День я начинал на рассвете и заканчивал с заходом солнца, поднимаясь на ближайший взгорок, откуда закат выглядел в точности марсианским: косые солнечные лучи делали еще смуглей шершавые от острых камней скулы склонов.
Долго ли, коротко, я потерял счет дням. Иногда, чтобы встряхнуться, я уходил слоняться по станции, снова и снова заглядывал во все комнаты и помещения, примечая там и здесь полезные вещи, находя то коробку рассохшихся карандашей, то рулоны кальки, то упаковку копирки, аптечку с истлевшими эластичными бинтами, жгутами и пузырьком с марганцовкой; нашел и кипятильник.
Ничто ни на земле, ни на небе не было способно отвлечь меня от дела. Но уже два или три раза то ли во сне, то ли наяву отдаленно слышал я некий мрачный низкий рев, не предвещавший ничего хорошего. И сегодня днем он раздался отчетливо. Я выскочил наружу. Нечто сгустилось в воздухе, заиграло кристальными гранями, смутная фигура крылатого существа взметнулась передо мной, заколыхалась блестевшими срезами, будто покрытое дробящейся чешуей, и вдруг грани стерлись на распахнутых крыльях, и вновь прозрачный объем приземистых зданий, окруженных изломанной гористой местностью, предстал передо мной, будто на поверхности воды успокоилась мгновенно рябь.
Вечером заехал ненадолго Хуршед, привез продуктов, сказал на прощание:
– Ашур велел передать, чтобы ты не боялся.
– Да как тут не убоишься?
– Ашур сказал: не бойся, делай свое дело.
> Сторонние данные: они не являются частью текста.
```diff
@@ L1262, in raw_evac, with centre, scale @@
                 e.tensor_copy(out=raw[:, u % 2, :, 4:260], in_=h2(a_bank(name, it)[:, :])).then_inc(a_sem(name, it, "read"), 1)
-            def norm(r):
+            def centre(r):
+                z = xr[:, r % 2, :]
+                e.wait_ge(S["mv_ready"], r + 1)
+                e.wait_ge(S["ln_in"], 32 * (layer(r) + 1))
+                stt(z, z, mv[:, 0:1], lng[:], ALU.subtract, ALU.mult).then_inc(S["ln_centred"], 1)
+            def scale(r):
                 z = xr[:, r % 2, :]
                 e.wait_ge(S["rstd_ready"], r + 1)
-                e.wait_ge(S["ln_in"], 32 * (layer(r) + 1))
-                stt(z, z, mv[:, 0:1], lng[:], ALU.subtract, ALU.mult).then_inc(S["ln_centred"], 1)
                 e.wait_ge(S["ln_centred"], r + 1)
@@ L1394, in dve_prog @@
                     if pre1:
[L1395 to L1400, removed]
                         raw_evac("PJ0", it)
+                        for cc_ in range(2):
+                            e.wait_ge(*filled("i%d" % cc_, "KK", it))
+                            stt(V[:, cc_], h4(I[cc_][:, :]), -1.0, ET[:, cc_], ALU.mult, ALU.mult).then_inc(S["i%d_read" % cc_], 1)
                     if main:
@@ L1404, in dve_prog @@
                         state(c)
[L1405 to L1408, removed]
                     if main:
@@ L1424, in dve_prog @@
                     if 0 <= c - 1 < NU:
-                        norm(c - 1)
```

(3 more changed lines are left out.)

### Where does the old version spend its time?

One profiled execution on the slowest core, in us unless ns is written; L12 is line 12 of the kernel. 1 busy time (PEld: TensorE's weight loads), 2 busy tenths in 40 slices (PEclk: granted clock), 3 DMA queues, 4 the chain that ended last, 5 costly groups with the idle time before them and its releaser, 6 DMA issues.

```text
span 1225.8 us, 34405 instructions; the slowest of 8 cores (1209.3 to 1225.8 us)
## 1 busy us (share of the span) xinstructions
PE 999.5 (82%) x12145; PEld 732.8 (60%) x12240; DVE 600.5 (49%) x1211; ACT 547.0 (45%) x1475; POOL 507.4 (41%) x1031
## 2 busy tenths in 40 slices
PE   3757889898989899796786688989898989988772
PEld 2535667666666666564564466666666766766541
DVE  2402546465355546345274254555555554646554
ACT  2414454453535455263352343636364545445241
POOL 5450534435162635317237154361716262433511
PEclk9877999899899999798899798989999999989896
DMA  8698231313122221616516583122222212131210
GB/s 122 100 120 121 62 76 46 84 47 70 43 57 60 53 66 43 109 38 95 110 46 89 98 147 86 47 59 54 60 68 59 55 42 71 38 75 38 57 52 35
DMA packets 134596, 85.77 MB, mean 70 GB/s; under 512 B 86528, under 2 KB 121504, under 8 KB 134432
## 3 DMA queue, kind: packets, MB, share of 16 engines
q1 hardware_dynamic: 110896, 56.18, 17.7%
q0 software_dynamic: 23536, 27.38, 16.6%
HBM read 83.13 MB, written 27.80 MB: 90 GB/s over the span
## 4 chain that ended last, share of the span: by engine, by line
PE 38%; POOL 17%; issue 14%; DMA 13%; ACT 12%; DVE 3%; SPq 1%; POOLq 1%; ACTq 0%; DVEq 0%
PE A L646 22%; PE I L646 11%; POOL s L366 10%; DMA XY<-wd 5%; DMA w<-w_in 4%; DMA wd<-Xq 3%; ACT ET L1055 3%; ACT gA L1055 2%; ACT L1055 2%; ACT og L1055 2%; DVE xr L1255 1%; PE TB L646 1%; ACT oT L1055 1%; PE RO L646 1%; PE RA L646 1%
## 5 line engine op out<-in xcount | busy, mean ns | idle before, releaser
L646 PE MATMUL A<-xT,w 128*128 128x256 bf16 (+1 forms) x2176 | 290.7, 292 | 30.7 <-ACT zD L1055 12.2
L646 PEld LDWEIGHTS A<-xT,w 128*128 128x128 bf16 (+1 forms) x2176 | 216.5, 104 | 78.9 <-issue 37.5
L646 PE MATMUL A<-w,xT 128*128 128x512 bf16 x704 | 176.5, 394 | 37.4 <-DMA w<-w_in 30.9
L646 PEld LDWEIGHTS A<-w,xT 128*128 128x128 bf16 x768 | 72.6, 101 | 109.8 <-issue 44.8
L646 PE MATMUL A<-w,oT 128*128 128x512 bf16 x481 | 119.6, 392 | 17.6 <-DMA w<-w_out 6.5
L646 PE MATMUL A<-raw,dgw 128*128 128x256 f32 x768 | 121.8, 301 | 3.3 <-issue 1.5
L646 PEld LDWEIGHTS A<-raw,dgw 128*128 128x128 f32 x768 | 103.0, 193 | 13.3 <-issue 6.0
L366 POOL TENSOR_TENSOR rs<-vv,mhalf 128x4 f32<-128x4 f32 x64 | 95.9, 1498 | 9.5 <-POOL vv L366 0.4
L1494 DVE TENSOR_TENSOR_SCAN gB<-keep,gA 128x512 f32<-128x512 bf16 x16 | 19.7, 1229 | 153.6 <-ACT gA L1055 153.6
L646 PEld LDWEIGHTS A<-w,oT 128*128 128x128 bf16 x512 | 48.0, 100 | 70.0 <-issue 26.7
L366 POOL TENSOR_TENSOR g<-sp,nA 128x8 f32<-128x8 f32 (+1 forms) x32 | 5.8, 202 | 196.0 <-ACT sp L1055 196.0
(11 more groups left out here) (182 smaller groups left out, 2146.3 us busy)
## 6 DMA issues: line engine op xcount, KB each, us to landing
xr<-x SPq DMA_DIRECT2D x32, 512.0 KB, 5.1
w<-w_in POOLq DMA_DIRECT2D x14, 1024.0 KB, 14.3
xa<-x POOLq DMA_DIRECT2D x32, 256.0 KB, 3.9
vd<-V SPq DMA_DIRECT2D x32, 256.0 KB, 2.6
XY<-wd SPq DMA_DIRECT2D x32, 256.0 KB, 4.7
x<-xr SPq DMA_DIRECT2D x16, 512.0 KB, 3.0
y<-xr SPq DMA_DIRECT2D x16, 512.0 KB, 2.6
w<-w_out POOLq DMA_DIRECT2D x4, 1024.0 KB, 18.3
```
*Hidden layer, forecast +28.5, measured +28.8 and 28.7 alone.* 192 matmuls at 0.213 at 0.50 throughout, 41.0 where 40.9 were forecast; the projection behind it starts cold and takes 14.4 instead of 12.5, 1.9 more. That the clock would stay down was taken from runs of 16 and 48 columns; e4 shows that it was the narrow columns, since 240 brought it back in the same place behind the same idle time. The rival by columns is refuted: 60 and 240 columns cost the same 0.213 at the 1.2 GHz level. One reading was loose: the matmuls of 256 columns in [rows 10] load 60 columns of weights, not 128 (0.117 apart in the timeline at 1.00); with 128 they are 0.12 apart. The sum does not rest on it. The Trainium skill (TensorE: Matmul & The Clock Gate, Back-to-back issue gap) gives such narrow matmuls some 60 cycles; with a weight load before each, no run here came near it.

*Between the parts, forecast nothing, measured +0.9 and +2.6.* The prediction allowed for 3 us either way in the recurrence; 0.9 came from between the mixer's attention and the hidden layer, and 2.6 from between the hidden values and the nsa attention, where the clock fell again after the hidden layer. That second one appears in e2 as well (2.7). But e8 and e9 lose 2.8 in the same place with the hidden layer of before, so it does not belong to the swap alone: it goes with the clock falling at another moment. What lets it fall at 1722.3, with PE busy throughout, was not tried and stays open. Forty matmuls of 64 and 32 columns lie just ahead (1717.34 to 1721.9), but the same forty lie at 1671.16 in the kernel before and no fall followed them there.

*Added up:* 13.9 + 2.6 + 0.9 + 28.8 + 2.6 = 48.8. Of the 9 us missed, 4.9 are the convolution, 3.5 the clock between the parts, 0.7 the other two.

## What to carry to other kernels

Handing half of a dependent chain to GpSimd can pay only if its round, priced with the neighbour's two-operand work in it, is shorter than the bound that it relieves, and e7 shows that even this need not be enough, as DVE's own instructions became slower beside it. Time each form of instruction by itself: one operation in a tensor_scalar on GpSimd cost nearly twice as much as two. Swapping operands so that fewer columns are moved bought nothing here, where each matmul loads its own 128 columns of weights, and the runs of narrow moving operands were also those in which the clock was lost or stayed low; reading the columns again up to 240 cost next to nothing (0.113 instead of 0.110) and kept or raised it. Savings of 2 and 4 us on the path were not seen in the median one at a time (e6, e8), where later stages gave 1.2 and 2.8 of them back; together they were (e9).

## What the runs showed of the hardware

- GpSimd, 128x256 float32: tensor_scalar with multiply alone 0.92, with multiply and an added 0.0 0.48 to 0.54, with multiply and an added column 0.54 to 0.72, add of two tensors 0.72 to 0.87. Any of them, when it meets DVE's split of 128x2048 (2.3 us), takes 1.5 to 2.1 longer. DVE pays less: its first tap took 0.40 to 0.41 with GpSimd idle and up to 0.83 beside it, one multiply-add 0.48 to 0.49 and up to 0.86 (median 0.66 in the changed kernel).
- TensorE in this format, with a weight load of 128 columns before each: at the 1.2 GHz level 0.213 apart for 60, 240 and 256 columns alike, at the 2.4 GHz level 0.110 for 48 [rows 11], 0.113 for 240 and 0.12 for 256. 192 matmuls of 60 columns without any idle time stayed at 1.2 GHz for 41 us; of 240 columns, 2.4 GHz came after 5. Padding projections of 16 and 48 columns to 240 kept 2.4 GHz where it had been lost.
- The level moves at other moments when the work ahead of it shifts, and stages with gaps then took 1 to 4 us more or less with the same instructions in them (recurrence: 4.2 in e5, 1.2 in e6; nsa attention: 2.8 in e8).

А что мне еще оставалось? С юности я знал, что работа может человека если не спасти, то облагородить. Чумные годы, когда Кембридж опустел в 1665 году, Ньютон провел в уединении. Он уехал домой, в Вулсторп, захватив с собой книги и тетради, спасаясь не только от опустошительной эпидемии, но и от войны с Голландией и от Великого лондонского пожара. Там он и сделал большую часть своих научных открытий, там открыл закон всемирного тяготения. Именно тогда, писал Галлею позднее Ньютон, он выразил обратную квадратичную пропорциональность тяготения планет к Солнцу в зависимости от расстояния и вычислил правильное отношение земной тяжести и стремления Луны к центру Земли. Пример отшельнической работы молодого Ньютона всегда был для меня образцом сосредоточенности, тем более сейчас, когда я вплотную приблизился к бесценным залежам данных, способных приоткрыть тайну темной материи, имеющей непосредственное отношение к закону тяготения. И мне было безразлично, во что мне обойдется «сопротивление материала».
Глава 9
Работа
Я все готов был стерпеть ради работы. Однажды проспал рассвет и в счастливом полусне приоткрыл глаза: в проеме ангара дышала огромная шерстяная спина с заложенными на загривок ушами-простынями. Я зажмурился и пробормотал, улыбнувшись: «Калощадка пришла», – махнул рукой, словно пытаясь погладить, но забылся, а когда снова открыл глаза, увидал, как широченная меховая спина рванула за угол ангара.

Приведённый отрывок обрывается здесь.